Xie Wang lo abrazó: "Nosotros también".

Dentro del teatro, los animados sonidos de los instrumentos musicales tradicionales chinos llenaban el ambiente.

Era tarde por la noche cuando todos se fueron a casa en coche.

La habitación de Ling Shuangjiang estaba situada en el cuarto piso, al lado de las habitaciones de Xie Lao y Ye Wangshu.

Las habitaciones de Xie Wang y Xie Lin estaban en el tercer piso.

Después de ducharse, Xie Wang miró la cama vacía y sintió un vacío inexplicable. Quizás se debía a que había estado tan acostumbrado a mostrarse cariñoso con Ling Shuangjiang ese día, y estar solo de repente lo incomodaba mucho.

Tras pensarlo bien, subió al cuarto piso.

En la habitación del señor Xie y la señora Xie, el señor Xie estaba leyendo un libro.

"Dime, ¿por qué le gusta tanto este chico a Xiao Wang?"

Mientras llevaba puesta una mascarilla, la madre de Xie dijo: "No hay ninguna razón en particular. Es solo que el campo magnético atrae a la gente y resulta agradable a la vista".

"Su tía siempre ha sido así. Es chismosa, vanidosa y le encanta provocar líos. Él suele ignorarla."

“Te pasaste de la raya. Sabes que Xiao Wang tiene muy mal genio.”

—Hablando de eso —dijo el padre de Xie, ajustándose las gafas—, creo que este niño se ha vuelto mucho más sereno y maduro últimamente. Me encontré con Xiao Jin el otro día y charlé con él. Xiao Jin me dijo que Xiao Wang casi nunca pierde los estribos últimamente y que ya no es tan impulsivo e imprudente como antes.

"Te vas a casar pronto, has madurado un poco", dijo Ye Wangshu.

"Está bastante bien. Me siento tranquilo con la empresa bajo su dirección." El señor Xie sonrió con satisfacción.

Al cabo de un rato, el padre de Xie dijo: "Tengo hambre, Xiaoshu".

Ye Wangshu: "Piérdete, no voy a cocinarte fideos."

Justo cuando Ling Shuangjiang estaba a punto de irse a dormir, escuchó de repente un suave golpe en la puerta.

En ese momento, nadie más que Xie Wang podría estar llamando a la puerta.
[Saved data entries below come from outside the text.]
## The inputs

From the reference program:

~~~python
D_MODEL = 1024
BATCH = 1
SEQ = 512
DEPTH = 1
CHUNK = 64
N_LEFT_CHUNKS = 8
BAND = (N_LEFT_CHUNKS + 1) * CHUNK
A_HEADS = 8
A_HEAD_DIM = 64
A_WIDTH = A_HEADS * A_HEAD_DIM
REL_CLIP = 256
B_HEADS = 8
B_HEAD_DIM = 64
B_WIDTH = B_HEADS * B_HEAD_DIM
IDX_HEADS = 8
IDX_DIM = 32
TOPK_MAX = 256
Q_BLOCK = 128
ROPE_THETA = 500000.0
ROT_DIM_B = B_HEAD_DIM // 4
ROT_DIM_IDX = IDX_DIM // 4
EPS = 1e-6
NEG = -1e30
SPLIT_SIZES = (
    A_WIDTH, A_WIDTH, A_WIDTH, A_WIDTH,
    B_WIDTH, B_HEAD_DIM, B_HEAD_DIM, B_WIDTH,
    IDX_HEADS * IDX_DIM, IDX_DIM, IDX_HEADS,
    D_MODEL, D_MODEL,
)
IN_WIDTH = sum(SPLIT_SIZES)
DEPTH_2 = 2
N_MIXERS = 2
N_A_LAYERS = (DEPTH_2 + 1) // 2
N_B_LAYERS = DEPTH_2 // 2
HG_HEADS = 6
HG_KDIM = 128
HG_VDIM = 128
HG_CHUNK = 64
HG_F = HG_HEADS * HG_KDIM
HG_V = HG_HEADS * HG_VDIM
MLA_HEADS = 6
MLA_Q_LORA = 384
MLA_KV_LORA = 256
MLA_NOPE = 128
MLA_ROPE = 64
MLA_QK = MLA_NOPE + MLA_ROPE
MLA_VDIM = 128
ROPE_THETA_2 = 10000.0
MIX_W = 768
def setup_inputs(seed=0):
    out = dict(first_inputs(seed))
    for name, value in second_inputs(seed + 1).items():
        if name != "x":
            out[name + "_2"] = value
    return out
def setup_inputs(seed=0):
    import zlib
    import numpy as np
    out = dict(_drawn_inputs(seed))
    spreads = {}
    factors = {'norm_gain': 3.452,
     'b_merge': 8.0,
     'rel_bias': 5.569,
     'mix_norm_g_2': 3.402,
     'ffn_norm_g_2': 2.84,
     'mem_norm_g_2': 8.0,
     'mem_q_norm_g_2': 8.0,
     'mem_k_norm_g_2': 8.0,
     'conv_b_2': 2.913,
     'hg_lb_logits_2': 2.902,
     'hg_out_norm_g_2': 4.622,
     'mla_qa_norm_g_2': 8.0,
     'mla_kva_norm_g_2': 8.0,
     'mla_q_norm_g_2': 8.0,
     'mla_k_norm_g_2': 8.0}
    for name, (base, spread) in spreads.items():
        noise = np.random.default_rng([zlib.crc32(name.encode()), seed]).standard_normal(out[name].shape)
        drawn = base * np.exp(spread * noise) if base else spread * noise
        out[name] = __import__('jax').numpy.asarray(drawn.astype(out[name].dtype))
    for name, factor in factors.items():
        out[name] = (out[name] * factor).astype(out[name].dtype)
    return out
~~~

Abrió la puerta: "¿Qué ocurre?"

Ling Shuangjiang, recién duchado, tenía el cabello medio seco y medio mojado. Debido a las exigencias de la trama, su flequillo había crecido un poco y estaba recogido detrás de él, dejando al descubierto su frente amplia y lisa, así como sus hermosas cejas y ojos.

El cuello de la bata grande estaba ligeramente abierto.

Su clavícula, clara y esbelta, era apenas visible, con un pequeño lunar negro a su lado.

Esa sola mirada hizo que a Xie Wang se le secara la boca.

"Mmm... déjame comprobar si tu ventana está cerrada."

Ling Shuangjiang se dio la vuelta y le sonrió: "Está cerrado".

"Está cerrado."

¿Están todos los enchufes apagados? Por favor, tengan cuidado con la electricidad.

Ling Shuangjiang: "No te preocupes, está todo roto."

¿La manta es demasiado fina? ¿Necesitas que te busque una más gruesa?